Lucy Letby - Baby Serial Killer (1 Viewer)

I find it interesting that no case of psychological illness/insanity was put forward to get a different verdict. Clearly her lawyers thought there was a good chance she would get cleared with the evidence they had. And it really does all seem to be circumstantial. Apart from those notes in her diary - which are… just extraordinary.

I did, initially think the same when those diary notes first became public. However, I'm not sure it would be possible to claim mental ill health when she was - for all other intents and purposes - continuing to function in a job with very high demands. I can't see it being possible to be even make the argument of her being so unwell that she killed/attempt to kill so many children, but that she was well enough to maintain the façade of being a professional nurse for no-one to notice anything was awry.
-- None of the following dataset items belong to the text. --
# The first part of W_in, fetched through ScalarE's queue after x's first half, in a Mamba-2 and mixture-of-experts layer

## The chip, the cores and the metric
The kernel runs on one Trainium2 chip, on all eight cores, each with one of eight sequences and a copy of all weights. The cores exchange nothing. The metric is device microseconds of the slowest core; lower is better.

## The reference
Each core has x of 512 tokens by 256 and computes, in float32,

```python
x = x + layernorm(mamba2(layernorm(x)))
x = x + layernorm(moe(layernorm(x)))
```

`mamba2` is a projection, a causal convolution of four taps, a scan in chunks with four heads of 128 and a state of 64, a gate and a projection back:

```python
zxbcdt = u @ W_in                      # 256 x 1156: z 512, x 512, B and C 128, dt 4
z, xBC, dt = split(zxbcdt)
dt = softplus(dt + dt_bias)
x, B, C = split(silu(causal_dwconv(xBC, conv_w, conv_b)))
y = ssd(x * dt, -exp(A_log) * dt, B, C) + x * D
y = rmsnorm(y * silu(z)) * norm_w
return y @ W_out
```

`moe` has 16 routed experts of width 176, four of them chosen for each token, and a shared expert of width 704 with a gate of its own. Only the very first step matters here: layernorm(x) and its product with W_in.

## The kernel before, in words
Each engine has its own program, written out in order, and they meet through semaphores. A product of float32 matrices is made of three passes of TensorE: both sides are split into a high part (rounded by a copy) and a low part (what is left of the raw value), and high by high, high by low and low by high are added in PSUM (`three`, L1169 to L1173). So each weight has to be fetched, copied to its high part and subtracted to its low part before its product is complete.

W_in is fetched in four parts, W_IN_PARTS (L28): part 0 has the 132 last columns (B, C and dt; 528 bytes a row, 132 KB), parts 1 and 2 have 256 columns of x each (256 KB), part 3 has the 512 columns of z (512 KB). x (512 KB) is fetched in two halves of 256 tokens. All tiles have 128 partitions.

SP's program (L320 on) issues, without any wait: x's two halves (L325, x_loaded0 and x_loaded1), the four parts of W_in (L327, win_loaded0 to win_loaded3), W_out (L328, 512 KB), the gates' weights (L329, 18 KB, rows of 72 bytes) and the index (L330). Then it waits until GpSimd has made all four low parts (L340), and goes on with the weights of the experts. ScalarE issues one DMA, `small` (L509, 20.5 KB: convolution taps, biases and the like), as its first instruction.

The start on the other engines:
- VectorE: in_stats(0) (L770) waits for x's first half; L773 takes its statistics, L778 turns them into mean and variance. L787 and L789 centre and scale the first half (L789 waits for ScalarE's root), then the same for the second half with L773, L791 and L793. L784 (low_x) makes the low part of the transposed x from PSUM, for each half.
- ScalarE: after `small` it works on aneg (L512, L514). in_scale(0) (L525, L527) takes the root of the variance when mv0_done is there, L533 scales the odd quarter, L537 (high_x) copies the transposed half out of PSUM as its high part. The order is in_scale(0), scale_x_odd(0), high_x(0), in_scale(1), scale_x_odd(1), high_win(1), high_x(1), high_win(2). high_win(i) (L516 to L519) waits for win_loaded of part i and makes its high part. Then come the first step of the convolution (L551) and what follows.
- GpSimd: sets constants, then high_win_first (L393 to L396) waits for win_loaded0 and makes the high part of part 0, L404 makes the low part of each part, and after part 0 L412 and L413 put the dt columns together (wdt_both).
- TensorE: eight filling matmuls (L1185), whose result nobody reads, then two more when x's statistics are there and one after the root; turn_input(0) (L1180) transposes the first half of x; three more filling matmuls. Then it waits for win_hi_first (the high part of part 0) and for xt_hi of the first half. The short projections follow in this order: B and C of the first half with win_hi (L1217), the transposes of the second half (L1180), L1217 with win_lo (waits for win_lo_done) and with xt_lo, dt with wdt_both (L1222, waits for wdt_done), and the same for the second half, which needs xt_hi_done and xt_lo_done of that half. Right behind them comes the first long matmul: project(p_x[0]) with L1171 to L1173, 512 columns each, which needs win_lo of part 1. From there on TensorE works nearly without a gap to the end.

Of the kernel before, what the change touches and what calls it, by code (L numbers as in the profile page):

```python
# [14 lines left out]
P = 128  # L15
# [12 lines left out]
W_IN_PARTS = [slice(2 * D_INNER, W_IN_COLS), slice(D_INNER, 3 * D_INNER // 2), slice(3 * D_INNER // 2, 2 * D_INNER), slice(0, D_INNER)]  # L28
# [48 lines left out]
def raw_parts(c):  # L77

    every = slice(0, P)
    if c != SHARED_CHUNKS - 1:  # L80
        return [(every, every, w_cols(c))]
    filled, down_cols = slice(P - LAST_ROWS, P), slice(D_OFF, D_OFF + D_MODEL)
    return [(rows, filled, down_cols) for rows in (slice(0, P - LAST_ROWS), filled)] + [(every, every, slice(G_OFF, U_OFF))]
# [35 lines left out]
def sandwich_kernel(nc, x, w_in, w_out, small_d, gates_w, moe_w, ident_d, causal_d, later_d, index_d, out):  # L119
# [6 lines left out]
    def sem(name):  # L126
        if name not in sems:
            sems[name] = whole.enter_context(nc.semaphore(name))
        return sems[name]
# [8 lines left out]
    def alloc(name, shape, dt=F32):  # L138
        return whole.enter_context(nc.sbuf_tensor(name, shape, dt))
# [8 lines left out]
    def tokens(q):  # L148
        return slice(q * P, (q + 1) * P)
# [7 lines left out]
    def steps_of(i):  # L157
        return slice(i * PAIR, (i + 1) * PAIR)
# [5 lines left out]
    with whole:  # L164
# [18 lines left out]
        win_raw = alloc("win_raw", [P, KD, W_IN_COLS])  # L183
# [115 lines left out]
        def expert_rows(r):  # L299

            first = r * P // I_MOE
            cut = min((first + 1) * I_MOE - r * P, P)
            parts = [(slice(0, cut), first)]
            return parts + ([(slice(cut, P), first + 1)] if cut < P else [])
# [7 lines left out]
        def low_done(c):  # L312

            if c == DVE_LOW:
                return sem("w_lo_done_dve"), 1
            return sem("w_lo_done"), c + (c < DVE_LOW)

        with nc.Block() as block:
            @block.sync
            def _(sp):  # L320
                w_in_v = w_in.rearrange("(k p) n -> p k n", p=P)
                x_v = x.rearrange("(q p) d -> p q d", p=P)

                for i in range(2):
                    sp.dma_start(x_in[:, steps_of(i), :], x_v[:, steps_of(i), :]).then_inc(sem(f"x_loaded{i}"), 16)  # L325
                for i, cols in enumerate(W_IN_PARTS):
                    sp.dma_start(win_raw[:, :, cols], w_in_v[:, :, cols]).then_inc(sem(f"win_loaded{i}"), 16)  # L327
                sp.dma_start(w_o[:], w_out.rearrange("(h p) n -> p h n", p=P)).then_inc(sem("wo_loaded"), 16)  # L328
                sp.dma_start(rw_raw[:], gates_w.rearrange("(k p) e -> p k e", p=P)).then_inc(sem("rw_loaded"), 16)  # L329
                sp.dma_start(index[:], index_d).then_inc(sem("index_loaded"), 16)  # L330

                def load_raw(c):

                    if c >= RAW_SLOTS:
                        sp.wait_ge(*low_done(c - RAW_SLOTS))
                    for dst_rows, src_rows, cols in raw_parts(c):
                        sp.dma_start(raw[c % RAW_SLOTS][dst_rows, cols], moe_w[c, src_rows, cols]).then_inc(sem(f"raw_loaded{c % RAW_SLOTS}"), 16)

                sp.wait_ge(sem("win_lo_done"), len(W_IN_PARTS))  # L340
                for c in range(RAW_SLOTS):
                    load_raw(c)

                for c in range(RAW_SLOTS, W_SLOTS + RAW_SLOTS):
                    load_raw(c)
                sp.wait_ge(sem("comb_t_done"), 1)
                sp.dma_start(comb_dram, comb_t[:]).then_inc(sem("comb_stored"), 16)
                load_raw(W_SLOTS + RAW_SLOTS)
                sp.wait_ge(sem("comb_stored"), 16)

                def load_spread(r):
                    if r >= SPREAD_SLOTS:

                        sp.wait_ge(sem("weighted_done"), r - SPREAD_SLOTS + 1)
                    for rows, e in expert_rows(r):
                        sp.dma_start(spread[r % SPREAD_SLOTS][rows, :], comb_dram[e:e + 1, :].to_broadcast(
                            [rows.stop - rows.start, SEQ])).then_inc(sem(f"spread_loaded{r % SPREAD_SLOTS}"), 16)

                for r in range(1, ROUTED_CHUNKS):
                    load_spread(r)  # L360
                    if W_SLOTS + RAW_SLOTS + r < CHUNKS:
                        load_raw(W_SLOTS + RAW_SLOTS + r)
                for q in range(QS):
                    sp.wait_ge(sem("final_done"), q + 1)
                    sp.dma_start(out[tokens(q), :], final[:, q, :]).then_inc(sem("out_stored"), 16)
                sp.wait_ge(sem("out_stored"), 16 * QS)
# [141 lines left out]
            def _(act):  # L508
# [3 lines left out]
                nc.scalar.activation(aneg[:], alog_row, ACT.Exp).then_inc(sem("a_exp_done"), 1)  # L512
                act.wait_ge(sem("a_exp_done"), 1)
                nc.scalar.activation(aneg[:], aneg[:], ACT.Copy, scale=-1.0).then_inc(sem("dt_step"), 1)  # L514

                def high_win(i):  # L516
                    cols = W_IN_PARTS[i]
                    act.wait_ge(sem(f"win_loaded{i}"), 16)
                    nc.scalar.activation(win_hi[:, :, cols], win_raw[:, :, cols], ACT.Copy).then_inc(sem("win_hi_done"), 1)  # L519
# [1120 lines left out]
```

As a nurse, the whole story has been very difficult to process. It's made me second-guess everything I thought I knew about the profession, and it's probably her age more than anything. She spends three years at university writing assignments, sitting exams, etc. and then four years later she starts doing this? Was the thought always there? Did something happen in that first four years? There are so many unanswered questions about the motivation.
 
I did, initially think the same when those diary notes first became public. However, I'm not sure it would be possible to claim mental ill health when she was - for all other intents and purposes - continuing to function in a job with very high demands. I can't see it being possible to be even make the argument of her being so unwell that she killed/attempt to kill so many children, but that she was well enough to maintain the façade of being a professional nurse for no-one to notice anything was awry.

Sorry I didn't mean the notes were evidence of psychological illness. I meant they are evidence of guilt. (Though some experts are saying otherwise).
 
Would we think of Hitler and Stalin as mentally rational though?

I feel like it’s impossible to use ‘mental illness’ as a catch-all term in cases like this, because it both implies a reduced culpability and also risks stigmatising mentally ill people as a whole.

But I think I’m in a similar place to @Iguana where I have a really hard time with the idea that a totally normal, rationally-thinking person could do such hideous things. There has to be something - and concluding that ’some people are just evil’ feels like it abandons the possibility of ever finding an explanation.

I think probably - like so many things - evil/good is a scale on which we all are (and probably shift around throughout our lives), like sexuality, gender and I'm sure many other things. And as a mathematician I can only assume we're probably all normally distributed around a basic level of goodness, with a couple of truly extreme cases, just born at one end or the other.
 
Sorry I didn't mean the notes were evidence of psychological illness. I meant they are evidence of guilt. (Though some experts are saying otherwise).

Oh, that's interesting.

I can completely see why they would be regarded as evidence of guilt. But I also know many - if not all - nurses, including myself, who carry guilt or blame themselves when something goes wrong, particularly earlier on in their career. You replay situations over and over again thinking "If only I'd done this..." or "why didn't I notice that...".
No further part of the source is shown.